Hold on to your hats  here comes the election!

A man turned up outside the Houses of Parliament this week wearing a chicken suit.

Oh, good. The general election campaign has got this ridiculous already.

Perhaps ironically, the stunt for an easy photo opportunity was over David Cameron’s refusal to get himself on TV and debate with some of his opposition.

It goes thus, there are three debates. The first will see the Prime Minister go head-to-head with Labour leader Ed Miliband, the second adds Liberal Democrat leader Mr Clegg into the mix, and the third bizarrely includes Ukip’s Nigel Farage.

That’s right, Farage. He’s not an MP, of which his party only have two. Yes, they did well in the European elections but so what? This is not about what is, sadly, often a protest plebiscite with a turnout of around 35% across the UK.

There is cause for a debate between the two contenders to be Prime Minister, Cameron and Miliband. That makes sense.

It’s even understandable that Clegg is being drafted in to make a trinity for one event, despite his party’s current collapse.

And there should be a chance for the other parties to get their views across. Therefore, David Cameron is at least partly right with his current refusal to engage.

Most people want TV debates but it seems ridiculous to have Ukip without including others.

Let’s make sure we know the politics within the politics on this. Tories don’t want Farage included in case he outflanks them to the right and steals their ground. Labour doesn’t want the Greens involved in case the same happens to them on the left.

Then there’s the SNP. Easy to dismiss on the UK scale because they are purely a Scottish party, but it has double the number of MPs as Ukip and the Greens combined and is forecast to pick up more come May.

The Times newspaper this week ran a list of estimated party membership figures, comparing the 2010 figure with today’s.

It made for interesting reading, with Labour down from 193,000 to 190,000, the Conservatives dropping from 177,000 to 150,000, Lib Dems falling from 65,000 to 44,526.

When you looked at the smaller parties, Ukip is up from 15,500 to 41,943, the Greens rose from 12,800 to 44,713 and the SNP rocketed from 16,200 to 92,000.

That does not automatically entitle everyone entry to the debate but if TV producers want to be taken seriously and crucially, you would think engage their potential viewers, they should step outside their own little bubble.

LORD WINSTON, known better as annoying moustached science TV presenter Robert Winston, was quite rightly slapped down this week for insulting haggis and calling Scots fat all in one go.

When Tory peer Lord McColl of Dulwich argued for the ban on importing our tasty national dish to the USA to be scrapped during a House of Lords debate, his Labour opposite number went a bit mad at the suggestion it was healthier than fast food burger joints.

Lord Winston called haggis “revolting”, adding that, if it can deal with obesity, then “maybe we should be promoting it a little bit in Glasgow”.

That led to Perth and North Perthshire MP Pete Wishart channelling Burns, calling the professor “a ‘sleekit, cow’rin, tim’rous beastie’ for this affront tae a haggis.”

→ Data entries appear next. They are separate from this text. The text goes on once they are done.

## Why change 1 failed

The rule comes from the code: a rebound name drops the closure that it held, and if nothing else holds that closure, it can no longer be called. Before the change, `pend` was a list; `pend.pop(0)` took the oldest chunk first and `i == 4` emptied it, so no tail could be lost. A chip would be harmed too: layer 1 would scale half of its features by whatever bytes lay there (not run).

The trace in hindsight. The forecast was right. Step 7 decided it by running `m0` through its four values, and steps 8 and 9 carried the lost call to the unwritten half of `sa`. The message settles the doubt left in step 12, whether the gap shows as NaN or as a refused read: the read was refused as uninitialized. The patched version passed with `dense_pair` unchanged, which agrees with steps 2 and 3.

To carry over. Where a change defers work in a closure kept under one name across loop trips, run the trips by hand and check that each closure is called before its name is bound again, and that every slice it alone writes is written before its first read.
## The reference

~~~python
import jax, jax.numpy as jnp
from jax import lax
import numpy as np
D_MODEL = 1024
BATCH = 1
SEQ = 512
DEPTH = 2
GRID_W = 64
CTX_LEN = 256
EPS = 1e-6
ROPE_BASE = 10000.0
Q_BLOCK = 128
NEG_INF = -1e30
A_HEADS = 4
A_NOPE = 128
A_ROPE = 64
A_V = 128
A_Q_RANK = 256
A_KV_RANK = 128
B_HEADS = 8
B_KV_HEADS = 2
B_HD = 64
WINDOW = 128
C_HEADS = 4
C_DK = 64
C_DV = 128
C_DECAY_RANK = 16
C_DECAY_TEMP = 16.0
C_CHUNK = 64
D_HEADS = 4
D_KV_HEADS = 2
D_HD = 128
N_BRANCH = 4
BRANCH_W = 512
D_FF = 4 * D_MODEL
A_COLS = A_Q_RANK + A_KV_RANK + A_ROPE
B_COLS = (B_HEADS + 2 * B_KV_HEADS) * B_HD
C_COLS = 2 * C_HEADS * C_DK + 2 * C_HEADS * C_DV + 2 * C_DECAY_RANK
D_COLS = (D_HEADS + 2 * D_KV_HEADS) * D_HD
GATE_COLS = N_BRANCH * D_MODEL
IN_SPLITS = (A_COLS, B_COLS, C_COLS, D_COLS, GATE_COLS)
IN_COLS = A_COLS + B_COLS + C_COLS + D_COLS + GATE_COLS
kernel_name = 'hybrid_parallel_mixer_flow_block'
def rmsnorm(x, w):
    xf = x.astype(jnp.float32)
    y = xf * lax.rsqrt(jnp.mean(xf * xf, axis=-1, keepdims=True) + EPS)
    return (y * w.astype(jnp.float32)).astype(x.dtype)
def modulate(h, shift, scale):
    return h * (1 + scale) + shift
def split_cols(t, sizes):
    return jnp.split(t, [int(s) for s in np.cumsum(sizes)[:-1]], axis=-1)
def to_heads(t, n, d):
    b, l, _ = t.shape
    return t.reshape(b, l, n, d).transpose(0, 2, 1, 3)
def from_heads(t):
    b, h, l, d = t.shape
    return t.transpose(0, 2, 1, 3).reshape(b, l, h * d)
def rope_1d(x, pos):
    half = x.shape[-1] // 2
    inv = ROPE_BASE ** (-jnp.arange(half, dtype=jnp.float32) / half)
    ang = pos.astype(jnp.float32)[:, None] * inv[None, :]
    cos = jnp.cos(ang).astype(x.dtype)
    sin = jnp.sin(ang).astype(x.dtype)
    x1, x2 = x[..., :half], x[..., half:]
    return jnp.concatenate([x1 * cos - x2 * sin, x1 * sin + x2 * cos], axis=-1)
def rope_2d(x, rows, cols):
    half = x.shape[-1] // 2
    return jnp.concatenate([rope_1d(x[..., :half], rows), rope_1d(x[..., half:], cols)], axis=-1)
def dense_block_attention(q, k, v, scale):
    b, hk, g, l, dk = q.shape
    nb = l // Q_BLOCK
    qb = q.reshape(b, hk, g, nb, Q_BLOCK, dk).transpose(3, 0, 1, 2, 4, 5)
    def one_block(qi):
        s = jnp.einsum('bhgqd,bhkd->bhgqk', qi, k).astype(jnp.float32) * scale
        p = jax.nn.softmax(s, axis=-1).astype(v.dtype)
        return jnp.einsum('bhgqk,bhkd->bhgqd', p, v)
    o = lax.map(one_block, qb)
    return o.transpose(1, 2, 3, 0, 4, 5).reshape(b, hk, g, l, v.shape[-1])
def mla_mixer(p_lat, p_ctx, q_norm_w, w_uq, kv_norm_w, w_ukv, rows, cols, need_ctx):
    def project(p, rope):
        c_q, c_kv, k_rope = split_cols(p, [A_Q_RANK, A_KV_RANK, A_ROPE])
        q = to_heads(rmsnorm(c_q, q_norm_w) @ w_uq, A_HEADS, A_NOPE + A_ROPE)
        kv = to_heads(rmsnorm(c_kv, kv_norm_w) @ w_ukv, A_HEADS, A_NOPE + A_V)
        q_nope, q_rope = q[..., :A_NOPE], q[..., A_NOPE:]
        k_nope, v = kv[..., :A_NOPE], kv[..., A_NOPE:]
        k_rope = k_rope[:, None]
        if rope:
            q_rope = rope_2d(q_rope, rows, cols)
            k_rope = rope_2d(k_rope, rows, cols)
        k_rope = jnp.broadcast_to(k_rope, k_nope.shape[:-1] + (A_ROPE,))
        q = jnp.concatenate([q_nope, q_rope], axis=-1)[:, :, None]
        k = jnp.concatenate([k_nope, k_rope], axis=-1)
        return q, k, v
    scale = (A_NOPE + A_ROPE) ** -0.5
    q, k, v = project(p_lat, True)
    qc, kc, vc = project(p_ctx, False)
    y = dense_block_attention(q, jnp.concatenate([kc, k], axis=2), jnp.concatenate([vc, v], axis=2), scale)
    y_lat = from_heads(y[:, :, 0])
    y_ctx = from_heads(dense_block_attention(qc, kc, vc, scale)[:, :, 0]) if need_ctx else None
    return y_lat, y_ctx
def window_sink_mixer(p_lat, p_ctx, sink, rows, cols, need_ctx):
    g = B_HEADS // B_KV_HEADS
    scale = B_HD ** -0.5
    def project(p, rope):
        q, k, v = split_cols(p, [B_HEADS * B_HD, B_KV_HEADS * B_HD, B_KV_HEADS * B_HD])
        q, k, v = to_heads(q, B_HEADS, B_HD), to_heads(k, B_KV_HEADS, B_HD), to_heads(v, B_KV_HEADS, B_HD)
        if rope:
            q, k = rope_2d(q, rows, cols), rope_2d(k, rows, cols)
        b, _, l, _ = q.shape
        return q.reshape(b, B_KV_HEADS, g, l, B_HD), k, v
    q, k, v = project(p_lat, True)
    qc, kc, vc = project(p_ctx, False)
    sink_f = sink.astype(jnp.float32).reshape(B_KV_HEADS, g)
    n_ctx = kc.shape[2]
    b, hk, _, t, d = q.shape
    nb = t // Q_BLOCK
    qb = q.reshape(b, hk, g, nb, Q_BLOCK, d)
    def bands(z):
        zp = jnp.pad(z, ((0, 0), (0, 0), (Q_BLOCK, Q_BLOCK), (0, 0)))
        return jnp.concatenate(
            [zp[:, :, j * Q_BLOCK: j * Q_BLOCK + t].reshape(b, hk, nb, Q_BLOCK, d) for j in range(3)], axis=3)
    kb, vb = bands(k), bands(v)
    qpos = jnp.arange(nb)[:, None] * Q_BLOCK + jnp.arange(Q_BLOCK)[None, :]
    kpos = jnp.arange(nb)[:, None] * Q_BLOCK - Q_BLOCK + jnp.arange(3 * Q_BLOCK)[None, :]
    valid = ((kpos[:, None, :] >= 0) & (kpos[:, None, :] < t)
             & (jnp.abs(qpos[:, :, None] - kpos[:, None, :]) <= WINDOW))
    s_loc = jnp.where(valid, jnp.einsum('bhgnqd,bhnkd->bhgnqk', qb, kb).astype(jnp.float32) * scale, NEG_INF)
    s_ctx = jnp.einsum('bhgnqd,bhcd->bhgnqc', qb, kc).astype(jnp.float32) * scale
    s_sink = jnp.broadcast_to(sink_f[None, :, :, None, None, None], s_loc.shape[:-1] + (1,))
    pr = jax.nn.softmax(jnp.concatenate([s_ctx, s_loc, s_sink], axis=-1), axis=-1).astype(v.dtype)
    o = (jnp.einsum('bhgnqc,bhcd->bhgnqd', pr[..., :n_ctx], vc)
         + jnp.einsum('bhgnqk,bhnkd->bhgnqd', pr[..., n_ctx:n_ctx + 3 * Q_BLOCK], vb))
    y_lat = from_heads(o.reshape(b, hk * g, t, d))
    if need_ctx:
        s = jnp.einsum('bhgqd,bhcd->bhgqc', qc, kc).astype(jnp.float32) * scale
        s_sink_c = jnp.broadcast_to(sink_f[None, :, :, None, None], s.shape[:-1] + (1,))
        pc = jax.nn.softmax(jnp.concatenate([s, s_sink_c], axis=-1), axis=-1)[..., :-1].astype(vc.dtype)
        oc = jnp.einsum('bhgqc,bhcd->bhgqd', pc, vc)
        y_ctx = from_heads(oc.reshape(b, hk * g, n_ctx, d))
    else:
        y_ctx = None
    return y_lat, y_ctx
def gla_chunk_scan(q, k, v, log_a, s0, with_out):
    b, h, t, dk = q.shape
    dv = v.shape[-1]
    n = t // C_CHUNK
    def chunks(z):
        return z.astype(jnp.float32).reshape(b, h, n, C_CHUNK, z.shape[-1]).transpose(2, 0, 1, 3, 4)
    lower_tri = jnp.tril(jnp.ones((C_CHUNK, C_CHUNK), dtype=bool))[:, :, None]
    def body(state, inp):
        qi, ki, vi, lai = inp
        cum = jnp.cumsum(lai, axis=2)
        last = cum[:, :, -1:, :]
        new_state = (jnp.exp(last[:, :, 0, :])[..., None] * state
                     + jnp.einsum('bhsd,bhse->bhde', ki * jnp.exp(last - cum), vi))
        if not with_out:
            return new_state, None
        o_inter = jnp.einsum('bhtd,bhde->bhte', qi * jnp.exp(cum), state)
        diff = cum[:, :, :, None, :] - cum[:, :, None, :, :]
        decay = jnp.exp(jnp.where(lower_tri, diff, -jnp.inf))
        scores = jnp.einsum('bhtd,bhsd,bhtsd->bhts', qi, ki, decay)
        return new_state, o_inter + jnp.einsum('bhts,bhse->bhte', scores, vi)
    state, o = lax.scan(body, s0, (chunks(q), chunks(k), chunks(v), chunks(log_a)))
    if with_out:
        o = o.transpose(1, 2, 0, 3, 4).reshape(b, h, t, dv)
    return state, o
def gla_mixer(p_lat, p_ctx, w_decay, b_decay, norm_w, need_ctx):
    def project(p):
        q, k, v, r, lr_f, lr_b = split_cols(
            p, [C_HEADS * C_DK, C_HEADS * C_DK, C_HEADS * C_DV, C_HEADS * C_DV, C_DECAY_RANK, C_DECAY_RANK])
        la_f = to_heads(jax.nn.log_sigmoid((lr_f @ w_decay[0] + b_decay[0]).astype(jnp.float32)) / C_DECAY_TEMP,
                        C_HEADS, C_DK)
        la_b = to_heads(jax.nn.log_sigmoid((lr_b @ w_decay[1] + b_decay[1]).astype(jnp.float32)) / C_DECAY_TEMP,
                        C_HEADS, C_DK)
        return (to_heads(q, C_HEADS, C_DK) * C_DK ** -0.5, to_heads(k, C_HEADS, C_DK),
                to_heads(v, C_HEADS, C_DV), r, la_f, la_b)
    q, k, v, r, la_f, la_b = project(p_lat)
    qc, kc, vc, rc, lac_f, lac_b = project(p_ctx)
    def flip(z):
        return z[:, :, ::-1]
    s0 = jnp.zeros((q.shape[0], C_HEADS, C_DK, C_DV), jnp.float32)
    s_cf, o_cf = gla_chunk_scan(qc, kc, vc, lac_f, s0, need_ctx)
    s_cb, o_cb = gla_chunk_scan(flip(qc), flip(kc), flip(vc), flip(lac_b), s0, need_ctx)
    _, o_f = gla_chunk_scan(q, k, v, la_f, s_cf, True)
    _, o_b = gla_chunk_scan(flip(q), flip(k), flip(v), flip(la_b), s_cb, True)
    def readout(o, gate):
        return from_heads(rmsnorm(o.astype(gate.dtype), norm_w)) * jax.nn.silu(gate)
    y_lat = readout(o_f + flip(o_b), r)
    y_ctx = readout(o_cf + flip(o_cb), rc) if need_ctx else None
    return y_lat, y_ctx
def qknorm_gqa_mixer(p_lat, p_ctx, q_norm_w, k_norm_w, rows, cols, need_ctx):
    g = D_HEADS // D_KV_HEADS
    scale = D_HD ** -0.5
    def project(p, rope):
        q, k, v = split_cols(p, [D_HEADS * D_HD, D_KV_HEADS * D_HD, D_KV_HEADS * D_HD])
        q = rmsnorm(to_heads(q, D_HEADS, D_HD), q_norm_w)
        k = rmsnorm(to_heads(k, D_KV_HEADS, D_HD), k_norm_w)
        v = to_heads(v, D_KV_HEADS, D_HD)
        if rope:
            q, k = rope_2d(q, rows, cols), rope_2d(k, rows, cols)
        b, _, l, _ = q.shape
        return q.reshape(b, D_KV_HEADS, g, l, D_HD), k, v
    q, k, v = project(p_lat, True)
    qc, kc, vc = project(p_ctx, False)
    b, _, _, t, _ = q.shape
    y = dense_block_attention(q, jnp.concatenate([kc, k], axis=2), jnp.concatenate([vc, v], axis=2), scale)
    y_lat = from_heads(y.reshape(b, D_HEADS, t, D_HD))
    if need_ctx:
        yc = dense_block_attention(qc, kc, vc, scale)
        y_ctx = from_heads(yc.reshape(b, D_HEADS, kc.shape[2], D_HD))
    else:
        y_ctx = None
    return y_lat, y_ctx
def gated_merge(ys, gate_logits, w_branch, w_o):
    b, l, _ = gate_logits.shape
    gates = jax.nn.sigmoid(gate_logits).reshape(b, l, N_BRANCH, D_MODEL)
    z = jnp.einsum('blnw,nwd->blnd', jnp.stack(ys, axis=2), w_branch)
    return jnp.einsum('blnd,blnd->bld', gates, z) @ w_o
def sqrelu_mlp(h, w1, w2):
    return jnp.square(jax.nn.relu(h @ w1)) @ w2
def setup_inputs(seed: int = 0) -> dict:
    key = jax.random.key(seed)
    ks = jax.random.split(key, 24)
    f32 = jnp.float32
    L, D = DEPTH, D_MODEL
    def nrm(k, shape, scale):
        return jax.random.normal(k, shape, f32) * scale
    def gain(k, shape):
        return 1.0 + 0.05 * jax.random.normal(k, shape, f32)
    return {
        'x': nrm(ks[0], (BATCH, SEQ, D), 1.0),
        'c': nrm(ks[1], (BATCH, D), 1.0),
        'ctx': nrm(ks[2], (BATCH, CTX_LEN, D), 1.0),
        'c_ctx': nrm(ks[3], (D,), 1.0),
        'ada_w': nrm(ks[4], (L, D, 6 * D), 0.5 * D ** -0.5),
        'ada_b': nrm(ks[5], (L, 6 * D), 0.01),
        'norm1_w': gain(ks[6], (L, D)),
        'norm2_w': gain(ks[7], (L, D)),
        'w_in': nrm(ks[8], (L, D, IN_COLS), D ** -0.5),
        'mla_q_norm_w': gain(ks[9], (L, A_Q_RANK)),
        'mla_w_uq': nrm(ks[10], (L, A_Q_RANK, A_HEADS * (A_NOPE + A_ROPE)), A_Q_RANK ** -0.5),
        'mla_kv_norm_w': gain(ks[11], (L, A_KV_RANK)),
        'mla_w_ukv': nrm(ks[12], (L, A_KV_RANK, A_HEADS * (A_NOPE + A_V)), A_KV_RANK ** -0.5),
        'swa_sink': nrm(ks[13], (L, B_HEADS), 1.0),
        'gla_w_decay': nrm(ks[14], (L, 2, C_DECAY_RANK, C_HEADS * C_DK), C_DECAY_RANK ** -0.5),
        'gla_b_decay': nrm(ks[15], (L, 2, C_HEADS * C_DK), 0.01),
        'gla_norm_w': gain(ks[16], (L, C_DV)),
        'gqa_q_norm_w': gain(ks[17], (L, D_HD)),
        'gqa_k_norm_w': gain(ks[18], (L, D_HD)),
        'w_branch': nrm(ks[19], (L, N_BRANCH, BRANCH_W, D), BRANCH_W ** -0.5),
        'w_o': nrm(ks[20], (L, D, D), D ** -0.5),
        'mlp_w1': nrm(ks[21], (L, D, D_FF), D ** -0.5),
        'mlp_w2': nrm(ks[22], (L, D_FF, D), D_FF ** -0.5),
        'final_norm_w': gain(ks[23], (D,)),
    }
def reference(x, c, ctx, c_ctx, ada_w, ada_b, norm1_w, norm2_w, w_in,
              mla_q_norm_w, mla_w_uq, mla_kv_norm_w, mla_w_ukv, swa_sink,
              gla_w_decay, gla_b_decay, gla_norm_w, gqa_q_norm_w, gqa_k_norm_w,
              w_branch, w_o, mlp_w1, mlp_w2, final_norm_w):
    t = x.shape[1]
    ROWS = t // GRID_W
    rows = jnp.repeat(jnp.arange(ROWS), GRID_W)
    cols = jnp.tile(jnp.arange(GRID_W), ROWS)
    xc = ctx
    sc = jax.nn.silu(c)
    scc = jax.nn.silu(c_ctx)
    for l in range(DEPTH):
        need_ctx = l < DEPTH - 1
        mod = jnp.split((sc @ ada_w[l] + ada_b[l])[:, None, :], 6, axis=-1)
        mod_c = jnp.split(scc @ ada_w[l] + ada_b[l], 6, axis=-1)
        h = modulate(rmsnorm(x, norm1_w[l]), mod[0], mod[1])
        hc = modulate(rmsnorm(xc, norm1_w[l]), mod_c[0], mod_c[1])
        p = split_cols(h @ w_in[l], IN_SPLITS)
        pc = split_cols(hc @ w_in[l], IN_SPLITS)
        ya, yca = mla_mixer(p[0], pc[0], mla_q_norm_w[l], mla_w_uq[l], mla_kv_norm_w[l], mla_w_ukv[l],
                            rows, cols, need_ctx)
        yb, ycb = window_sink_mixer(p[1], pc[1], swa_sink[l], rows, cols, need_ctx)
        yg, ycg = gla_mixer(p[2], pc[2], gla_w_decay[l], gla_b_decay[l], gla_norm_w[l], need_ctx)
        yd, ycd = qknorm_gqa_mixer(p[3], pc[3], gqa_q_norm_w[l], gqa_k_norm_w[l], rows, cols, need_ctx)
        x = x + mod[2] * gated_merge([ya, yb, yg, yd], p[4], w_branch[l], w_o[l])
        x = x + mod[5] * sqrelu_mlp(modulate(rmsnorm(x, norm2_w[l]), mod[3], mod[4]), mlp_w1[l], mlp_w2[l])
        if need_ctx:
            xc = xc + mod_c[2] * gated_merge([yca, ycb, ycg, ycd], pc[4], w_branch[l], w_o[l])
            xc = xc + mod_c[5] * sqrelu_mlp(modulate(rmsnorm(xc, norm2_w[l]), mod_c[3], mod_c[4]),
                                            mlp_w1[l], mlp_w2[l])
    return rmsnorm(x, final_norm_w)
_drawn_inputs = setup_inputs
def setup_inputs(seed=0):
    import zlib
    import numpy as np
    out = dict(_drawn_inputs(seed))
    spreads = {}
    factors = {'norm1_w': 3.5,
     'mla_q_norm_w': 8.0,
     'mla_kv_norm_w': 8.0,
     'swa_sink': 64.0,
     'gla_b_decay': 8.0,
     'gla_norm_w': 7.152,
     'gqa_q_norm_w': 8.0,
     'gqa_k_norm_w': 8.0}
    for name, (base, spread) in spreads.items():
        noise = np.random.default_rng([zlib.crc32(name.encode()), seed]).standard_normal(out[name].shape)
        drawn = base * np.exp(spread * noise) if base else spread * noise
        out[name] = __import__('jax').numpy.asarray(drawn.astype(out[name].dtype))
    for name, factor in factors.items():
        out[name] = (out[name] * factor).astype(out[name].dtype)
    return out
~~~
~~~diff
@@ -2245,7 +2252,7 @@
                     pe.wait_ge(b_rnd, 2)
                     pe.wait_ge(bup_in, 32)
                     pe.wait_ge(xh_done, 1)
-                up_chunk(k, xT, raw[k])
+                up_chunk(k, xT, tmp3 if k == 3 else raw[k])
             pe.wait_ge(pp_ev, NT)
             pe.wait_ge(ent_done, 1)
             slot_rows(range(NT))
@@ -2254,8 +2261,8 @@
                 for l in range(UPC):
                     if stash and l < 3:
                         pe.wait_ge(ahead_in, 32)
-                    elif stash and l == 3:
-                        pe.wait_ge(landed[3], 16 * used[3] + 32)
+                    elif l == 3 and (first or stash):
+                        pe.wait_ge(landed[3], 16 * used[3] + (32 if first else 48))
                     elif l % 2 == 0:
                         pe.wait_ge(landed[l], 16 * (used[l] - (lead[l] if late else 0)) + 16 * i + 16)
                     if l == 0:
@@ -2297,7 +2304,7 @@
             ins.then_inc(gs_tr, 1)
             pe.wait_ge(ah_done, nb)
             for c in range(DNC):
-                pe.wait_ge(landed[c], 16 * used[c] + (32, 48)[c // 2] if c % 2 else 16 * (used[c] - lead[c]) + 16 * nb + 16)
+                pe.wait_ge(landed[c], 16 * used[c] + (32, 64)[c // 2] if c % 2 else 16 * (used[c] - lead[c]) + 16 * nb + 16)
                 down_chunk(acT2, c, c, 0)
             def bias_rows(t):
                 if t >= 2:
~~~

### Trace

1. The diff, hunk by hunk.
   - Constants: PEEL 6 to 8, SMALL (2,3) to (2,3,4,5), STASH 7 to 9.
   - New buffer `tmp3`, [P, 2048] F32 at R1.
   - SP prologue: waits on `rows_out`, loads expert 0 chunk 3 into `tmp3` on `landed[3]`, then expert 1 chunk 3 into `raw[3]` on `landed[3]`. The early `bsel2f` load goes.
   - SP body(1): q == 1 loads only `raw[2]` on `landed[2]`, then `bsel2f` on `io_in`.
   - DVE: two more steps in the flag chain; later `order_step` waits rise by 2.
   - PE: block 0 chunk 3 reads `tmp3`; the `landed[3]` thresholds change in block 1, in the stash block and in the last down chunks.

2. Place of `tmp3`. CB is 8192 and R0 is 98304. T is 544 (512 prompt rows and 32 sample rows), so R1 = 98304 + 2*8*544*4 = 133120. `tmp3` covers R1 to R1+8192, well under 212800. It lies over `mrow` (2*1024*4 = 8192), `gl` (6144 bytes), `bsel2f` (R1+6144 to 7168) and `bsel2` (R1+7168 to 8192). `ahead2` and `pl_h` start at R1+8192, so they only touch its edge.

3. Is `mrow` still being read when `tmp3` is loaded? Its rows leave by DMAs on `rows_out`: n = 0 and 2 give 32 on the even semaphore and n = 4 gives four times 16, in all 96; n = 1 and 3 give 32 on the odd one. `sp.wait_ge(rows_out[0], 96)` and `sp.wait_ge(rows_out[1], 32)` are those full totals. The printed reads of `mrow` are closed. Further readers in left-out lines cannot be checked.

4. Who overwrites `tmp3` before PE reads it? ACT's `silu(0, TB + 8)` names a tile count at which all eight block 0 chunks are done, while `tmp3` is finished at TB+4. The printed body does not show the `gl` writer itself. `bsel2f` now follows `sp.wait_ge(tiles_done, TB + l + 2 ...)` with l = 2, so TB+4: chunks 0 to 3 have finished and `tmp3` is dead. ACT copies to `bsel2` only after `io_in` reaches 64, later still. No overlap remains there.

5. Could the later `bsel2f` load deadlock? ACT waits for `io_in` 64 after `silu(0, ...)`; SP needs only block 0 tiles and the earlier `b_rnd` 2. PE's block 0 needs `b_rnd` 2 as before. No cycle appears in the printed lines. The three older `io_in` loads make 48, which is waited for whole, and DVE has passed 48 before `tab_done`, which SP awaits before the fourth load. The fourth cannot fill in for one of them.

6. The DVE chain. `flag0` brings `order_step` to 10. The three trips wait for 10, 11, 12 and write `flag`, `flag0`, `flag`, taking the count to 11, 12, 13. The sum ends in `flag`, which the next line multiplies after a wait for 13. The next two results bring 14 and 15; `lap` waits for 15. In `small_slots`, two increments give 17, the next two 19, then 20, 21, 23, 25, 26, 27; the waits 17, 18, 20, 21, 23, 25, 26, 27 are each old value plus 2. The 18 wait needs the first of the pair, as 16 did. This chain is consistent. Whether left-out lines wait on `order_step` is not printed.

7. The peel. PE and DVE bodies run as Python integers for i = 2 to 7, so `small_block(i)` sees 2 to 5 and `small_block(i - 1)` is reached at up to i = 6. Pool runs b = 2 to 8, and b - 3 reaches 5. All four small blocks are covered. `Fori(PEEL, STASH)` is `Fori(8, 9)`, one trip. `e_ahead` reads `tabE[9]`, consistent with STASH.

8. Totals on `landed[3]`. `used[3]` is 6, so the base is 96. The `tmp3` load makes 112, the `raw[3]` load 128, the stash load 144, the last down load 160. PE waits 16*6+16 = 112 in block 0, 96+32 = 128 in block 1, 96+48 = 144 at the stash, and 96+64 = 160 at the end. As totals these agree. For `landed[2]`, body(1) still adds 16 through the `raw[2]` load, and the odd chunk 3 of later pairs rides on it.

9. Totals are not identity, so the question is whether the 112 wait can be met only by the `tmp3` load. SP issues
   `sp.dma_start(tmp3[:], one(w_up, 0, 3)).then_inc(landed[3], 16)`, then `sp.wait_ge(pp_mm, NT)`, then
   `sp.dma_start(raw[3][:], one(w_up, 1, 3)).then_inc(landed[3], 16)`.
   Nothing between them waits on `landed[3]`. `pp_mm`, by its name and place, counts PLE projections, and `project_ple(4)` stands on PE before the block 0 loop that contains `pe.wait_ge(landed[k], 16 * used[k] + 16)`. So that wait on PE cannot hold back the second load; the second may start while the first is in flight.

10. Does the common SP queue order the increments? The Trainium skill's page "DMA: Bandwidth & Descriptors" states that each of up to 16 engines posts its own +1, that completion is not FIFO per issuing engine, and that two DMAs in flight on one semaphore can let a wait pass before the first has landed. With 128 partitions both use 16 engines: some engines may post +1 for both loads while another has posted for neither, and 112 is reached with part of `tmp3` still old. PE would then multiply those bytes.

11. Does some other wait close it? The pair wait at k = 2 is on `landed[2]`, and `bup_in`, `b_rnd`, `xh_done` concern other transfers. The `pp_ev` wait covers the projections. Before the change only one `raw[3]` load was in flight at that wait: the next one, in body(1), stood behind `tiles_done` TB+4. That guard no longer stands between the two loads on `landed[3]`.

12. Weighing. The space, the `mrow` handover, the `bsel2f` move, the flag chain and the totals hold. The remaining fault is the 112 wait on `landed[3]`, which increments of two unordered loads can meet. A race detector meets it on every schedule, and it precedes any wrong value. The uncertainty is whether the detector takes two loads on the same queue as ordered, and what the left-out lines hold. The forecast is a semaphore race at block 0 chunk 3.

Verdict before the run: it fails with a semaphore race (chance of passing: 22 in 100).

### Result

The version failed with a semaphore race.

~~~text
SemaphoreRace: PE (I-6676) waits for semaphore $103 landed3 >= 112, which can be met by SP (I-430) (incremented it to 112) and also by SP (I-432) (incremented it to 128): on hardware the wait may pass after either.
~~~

A week tomorrow shall be a feast to enjoy!

IT WASN’T just ridiculous arguments from their opposition that prominent SNP members were spearing, though.

There was a good Nat on Nat scrap thanks to the ever sensible former Dundee candidate and veteran campaigner Calum Cashley, who dismantled outlandish assertions about local councils made in a tabloid newspaper by backbench list MSP Joan McAlpine.

Cashley accuses her of being “out of touch, arrogant and unthinking” with her diatribe against devolving more power to a local level.

At least someone within the party was unafraid to put their head above the parapet and call out the centralising, power-grabbing nonsense when her parliamentary and local authority colleagues shirked the responsibility.

IT SEEMS that anyone on Scottish Labour’s press mailing list also gets a wee campaigning update from various people within the party.

I’ve written here before about the giveaways they push in exchange for money but the official opposition has let itself down in a mailshot to Courier deputy editor Steve Bargeton.

The note itself was addressed to “Steven”. Now, not only am I told the full name is reserved only for my boss’s mother to call him, it’s also spelled with a ph, not a v. Must do better …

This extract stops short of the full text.